Post by texasdiver »

fishboat wrote:
BahamaMan wrote:
Call_Me_Op wrote:Not sure #3 makes sense. It you sell your home when prices are down, the next home you buy will also be cheap.
That's only if you are buying another home immediately in the same area. If you end up renting or moving to another area where prices have not fallen, it may not work out so well. Also, there is the cost of selling - usually about 7% that does not favor short term ownership.

I've been working through a potential company relo over the last few months...which I declined a few days ago for a number of reasons. One aspect was my home value..down 30-35% from the purchase in 2005. The company is relocating to a high growth mid atlantic-south state.
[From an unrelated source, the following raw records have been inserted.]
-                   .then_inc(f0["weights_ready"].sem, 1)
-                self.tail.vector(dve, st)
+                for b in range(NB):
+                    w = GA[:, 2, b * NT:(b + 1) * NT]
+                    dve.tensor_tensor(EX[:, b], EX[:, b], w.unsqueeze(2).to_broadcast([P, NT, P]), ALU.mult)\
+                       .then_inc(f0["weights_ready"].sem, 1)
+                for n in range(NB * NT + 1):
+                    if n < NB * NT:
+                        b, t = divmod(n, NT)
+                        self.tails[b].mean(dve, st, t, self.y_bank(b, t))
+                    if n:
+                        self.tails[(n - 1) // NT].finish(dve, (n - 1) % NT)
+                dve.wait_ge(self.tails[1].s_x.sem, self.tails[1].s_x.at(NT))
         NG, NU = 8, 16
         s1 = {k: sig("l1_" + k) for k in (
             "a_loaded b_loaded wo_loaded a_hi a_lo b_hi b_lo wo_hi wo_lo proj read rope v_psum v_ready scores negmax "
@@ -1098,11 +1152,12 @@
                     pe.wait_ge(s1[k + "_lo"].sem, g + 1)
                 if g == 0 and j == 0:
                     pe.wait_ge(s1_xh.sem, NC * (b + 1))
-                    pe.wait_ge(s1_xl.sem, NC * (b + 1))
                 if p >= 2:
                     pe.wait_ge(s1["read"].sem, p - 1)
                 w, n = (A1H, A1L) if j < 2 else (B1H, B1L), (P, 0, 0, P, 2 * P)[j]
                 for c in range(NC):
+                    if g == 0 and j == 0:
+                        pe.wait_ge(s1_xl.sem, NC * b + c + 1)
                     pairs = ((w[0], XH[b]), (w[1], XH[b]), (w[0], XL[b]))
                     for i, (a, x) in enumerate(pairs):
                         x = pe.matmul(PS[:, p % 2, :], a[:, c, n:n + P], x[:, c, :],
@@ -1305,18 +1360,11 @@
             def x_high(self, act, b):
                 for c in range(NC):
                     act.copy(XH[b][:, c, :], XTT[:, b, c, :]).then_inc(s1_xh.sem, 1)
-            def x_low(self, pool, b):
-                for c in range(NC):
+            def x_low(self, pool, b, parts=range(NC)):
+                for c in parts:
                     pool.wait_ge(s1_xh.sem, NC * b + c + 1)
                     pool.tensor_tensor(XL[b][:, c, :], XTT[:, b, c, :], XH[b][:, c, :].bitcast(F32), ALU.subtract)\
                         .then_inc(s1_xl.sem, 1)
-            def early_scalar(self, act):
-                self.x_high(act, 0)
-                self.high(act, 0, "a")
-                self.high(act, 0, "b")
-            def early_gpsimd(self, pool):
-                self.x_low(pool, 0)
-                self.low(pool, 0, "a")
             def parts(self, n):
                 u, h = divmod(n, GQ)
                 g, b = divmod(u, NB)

The realtor maxim, "sell low, buy low" didn't apply..it was closer to sell low, buy high, even with lower home prices in the south(I'm in WI). The maxim in my case was basically sell low, buy into fully recovered and spiked by high demand. Everything is relative..and local..or not.
Isn't there something of a sunk cost fallacy happening here?

You have a northern home with a current value of X
You might buy a southern home with a current value of Y

Other than the fixed cost of the real estate transactions, the only relevant financial question is how much each home is likely to appreciate in the FUTURE. How much each home was worth in 2005 is meaningless.
Last edited by texasdiver on Sun Jan 11, 2015 11:12 am, edited 1 time in total.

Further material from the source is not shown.